Лед в глазах заострился, губы изогнулись в иронической усмешке.

- Может, расскажешь, как нужно с тобой обращаться?

Волосы от резкого порыва ветра разметались по плечам, начался дождь, в распахнутое окно полетели брызги.

Лайонел закрыл деревянные ставни - в каюте стало абсолютно темно. Пол под ногами качался, снаружи лило, стучало, грохотало.

- Ответишь? - напомнил молодой человек.

Она молчала, тогда он развернулся и пошел к двери.

- Куда ты? - возмутилась Катя, негодуя, что он собирается оставить ее в одиночестве.

- Не насиловать же тебя, в самом деле, - скучающе обронил он.

- Насиловать, - крикнула она ему вслед и тише прибавила: - Нежно!

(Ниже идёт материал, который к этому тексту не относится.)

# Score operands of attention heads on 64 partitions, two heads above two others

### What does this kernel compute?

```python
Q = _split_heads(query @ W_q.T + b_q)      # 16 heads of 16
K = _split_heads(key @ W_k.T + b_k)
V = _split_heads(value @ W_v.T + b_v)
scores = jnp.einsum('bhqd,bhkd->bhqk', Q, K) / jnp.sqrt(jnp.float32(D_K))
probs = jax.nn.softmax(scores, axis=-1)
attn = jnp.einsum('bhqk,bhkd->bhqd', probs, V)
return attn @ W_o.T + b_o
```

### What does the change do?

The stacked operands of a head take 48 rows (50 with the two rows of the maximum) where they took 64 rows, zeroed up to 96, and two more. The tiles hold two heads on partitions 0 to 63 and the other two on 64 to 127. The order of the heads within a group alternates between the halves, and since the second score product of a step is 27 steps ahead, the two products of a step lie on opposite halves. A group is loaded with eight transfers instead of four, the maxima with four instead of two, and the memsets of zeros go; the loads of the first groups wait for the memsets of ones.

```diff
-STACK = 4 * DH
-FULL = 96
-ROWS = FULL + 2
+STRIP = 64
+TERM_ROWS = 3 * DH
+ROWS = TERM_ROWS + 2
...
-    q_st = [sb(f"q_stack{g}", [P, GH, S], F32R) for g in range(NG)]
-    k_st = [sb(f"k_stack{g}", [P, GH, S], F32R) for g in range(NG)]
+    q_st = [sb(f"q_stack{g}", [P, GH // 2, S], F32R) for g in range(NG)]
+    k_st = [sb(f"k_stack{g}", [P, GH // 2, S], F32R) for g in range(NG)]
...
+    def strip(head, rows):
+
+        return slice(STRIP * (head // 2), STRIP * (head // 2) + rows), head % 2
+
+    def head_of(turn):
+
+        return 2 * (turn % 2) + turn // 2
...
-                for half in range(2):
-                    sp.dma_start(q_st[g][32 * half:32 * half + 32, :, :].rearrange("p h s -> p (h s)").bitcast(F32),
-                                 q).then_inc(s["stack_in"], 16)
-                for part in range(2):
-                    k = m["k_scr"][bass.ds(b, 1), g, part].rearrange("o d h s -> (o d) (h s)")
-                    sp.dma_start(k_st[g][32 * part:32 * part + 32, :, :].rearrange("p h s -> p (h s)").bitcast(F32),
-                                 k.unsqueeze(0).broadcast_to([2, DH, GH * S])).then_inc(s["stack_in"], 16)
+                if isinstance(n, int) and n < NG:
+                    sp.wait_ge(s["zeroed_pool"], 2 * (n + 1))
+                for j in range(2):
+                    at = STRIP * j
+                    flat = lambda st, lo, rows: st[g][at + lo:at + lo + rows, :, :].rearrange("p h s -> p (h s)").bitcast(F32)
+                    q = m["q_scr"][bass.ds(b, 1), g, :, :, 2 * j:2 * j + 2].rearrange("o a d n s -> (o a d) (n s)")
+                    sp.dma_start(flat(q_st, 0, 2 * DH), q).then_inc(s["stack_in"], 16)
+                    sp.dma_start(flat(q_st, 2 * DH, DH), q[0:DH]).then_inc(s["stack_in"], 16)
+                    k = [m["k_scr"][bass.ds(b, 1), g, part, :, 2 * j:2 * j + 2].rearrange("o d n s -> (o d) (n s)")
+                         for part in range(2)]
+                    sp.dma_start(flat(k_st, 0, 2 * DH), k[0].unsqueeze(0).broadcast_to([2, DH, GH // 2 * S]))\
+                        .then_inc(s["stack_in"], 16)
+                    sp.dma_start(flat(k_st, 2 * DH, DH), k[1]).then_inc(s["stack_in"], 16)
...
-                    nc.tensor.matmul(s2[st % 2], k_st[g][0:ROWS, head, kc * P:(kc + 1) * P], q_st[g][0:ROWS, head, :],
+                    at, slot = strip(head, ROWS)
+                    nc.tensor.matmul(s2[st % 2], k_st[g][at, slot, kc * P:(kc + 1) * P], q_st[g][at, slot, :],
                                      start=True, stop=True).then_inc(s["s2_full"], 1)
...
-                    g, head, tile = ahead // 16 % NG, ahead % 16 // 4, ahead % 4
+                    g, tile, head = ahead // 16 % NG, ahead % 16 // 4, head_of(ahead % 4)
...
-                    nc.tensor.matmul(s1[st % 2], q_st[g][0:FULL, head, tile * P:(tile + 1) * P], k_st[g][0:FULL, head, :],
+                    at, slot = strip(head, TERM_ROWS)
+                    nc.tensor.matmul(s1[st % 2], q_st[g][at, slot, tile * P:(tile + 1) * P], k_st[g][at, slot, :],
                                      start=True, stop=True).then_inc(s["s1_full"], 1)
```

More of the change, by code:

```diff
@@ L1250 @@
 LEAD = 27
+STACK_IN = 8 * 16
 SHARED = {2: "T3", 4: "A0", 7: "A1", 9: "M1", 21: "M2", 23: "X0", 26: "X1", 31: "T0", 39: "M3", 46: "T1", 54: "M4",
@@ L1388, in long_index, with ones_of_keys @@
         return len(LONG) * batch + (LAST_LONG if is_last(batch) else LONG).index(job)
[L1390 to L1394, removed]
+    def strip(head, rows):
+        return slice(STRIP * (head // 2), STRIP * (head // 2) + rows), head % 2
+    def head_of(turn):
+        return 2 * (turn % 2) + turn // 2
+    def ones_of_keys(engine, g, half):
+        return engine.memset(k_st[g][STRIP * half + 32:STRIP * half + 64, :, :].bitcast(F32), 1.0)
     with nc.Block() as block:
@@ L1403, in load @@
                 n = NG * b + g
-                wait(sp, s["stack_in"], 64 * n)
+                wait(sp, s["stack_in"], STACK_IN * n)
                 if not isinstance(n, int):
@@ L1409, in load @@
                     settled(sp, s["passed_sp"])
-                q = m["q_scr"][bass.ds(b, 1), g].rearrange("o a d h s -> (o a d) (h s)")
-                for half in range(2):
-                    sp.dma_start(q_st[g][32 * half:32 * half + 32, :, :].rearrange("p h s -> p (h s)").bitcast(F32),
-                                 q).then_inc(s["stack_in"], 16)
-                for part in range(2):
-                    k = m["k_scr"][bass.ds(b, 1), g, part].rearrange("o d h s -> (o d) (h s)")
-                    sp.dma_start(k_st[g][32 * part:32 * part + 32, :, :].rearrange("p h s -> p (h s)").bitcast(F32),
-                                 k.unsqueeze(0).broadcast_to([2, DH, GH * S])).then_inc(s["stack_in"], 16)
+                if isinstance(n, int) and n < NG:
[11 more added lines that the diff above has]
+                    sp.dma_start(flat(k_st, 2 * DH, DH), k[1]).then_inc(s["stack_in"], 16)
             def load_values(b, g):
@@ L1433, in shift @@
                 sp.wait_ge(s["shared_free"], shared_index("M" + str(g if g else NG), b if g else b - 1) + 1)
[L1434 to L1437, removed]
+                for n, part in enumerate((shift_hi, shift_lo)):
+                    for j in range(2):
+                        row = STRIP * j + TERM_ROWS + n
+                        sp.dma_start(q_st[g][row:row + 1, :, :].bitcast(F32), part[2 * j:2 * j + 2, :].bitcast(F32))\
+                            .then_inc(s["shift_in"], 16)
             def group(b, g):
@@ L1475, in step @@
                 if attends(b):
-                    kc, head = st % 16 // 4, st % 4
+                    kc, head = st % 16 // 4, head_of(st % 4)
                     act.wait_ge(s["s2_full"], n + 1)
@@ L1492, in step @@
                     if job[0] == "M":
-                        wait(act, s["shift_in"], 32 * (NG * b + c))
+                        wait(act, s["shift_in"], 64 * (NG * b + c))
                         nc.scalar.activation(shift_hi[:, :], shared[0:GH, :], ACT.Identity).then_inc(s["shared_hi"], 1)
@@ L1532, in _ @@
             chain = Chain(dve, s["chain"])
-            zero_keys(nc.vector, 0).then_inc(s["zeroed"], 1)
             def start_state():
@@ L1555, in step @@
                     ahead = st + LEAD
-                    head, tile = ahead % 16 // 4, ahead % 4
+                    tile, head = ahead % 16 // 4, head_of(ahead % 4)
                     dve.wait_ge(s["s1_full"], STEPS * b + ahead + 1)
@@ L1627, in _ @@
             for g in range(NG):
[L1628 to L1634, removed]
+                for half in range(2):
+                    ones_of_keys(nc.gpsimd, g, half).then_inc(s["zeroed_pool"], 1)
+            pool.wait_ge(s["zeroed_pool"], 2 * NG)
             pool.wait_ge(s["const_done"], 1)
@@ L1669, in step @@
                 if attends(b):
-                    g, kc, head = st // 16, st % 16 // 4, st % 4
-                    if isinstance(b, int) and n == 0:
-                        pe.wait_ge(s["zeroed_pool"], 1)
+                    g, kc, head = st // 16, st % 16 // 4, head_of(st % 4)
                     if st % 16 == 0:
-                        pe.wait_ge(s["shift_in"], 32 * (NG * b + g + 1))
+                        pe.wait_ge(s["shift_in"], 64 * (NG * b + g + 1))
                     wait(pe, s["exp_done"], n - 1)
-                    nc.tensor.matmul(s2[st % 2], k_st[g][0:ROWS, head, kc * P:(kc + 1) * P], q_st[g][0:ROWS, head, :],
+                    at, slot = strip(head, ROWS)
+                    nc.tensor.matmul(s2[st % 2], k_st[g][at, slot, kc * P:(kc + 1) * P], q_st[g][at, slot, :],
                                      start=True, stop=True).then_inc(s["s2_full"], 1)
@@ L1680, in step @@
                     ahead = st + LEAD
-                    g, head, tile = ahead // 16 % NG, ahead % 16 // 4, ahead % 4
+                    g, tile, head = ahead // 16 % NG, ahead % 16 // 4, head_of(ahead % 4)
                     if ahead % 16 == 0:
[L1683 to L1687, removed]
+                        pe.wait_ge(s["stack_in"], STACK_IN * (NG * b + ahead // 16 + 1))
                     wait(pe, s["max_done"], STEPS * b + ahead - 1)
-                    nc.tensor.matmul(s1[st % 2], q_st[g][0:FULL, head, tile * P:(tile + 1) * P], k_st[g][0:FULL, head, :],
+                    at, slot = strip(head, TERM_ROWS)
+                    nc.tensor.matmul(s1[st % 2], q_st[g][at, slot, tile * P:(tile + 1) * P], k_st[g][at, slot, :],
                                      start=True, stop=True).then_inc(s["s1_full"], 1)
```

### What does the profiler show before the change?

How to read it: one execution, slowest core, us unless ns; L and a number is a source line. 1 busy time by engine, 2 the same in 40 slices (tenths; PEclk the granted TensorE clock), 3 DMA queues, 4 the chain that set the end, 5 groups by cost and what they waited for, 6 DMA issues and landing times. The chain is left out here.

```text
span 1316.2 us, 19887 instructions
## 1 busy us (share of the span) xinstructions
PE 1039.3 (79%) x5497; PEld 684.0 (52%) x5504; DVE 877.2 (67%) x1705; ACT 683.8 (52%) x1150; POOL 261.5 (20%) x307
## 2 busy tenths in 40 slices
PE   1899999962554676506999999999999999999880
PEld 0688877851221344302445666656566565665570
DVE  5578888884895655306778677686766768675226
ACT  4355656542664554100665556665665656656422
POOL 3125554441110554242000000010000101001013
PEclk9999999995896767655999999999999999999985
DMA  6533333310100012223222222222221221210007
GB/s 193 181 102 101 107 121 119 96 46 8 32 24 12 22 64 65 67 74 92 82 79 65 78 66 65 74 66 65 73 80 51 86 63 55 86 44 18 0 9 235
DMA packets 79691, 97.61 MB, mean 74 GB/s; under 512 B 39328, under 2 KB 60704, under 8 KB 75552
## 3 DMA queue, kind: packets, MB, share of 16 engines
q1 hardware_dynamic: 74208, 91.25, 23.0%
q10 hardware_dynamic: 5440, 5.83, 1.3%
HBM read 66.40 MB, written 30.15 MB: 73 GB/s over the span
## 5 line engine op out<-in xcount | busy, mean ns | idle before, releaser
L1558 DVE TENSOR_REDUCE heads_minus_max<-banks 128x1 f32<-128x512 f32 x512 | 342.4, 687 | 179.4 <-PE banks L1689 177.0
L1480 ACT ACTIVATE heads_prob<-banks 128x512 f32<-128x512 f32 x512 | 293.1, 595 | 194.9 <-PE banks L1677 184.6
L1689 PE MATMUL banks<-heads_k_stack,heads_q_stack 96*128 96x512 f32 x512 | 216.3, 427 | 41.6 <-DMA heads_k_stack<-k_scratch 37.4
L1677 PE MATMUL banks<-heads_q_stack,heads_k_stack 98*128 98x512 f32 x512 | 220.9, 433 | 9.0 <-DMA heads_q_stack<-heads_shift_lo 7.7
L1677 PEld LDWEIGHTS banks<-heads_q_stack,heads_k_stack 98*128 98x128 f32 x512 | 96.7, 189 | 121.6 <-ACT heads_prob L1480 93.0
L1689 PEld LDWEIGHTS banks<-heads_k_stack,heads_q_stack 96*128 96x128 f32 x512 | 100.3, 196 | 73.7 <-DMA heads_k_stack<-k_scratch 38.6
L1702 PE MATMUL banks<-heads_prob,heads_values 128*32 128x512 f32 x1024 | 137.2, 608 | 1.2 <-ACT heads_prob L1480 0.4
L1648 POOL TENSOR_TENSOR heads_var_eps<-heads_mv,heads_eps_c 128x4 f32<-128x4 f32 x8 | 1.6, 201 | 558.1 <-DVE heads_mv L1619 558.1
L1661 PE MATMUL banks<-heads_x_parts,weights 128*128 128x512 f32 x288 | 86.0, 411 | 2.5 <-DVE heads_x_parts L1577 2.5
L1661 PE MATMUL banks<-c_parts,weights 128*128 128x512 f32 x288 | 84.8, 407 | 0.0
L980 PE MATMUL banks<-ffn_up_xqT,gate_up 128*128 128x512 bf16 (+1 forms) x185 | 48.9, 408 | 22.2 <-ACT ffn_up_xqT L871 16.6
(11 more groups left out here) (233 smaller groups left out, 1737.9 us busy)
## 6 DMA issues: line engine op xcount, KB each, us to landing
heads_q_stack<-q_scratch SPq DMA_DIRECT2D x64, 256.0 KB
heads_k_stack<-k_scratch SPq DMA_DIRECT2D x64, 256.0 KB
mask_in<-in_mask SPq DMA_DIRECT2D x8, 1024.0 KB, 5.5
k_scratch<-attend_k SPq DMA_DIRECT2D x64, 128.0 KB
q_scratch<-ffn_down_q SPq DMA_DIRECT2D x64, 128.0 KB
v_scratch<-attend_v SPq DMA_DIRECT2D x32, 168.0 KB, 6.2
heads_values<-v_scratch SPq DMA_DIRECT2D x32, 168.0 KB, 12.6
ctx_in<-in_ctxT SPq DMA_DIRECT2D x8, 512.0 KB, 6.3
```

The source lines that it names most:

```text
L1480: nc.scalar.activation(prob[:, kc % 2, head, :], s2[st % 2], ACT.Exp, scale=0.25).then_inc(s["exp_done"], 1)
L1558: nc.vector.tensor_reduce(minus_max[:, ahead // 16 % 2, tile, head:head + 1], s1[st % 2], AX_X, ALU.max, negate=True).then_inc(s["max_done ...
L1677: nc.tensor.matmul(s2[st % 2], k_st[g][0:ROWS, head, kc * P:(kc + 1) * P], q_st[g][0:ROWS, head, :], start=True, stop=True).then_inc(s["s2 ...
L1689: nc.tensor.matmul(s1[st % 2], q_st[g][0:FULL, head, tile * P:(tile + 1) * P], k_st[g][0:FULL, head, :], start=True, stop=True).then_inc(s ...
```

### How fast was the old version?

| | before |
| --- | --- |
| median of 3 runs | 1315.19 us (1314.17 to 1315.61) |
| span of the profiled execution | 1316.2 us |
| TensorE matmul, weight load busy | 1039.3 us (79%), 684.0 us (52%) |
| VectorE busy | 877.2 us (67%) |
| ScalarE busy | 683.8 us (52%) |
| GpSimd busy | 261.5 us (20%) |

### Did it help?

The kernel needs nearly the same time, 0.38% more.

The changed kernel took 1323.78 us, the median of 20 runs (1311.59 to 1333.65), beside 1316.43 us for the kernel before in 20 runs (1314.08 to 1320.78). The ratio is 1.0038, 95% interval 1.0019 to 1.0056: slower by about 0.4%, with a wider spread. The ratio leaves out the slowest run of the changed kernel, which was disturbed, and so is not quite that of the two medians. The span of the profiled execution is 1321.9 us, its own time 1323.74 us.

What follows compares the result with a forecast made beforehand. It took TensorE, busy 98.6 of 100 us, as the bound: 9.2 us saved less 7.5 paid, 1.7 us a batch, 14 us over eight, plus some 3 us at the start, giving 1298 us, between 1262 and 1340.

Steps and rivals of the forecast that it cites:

Он вернулся и, присев перед ней на корточки, положил скрещенные руки ей на колени.

- Почему ты злишься?

- Потому что… - Ей столько всего хотелось сказать, в голове кружилось огромное множество возмущенных мыслей, но когда пришло время их озвучить, она не могла понять, чего хочет. - Я люблю тебя, - наконец произнесла она. - А ты несчастен от этого!

- Счастье - это просто определение для романтично настроенных людей.

- Зачем все так усложнять? - изумилась девушка.

- Вот и я о том, зачем ты все усложняешь? Счастлив я или несчастен, люблю или не люблю. Все эти определения придуманы торгашами для хороших продаж.

- Лайонел, а ты мог бы прикинуться?

Он подумал и кивнул.

- Конечно, если тебе очень хочется.

Она не знала точного ответа, но решила кивнуть. Молодой человек лучезарно улыбнулся.

- Я счастлив! Теперь мы можем заняться сексом?

- Вполне, - убито промолвила она.

В окно стучал дождь, о борт яростно бились волны, каюта качалась, играл Клайдерман "Балладу для Аделины" - нежно, нежно, нежно…

Лайонел запустил руки под платье. Катя почувствовала его мягкие губы чуть выше колена, внутри разлилось приятное тепло.

Она обхватила его голову, перебирая пальцами пряди волос. На память пришла та ночь, когда сидела за праздничным столом между братьями и Лайонел положил руку ей на бедро.

- Помнишь Новый год, - шепнула она, гладя мягкие завитки у него на затылке.

Девушка кожей почувствовала его улыбку между поцелуями и улыбнулась сама.

- Каким же бессовестным ты мне показался, - призналась она, перемещая руки к верхней пуговице его рубашки.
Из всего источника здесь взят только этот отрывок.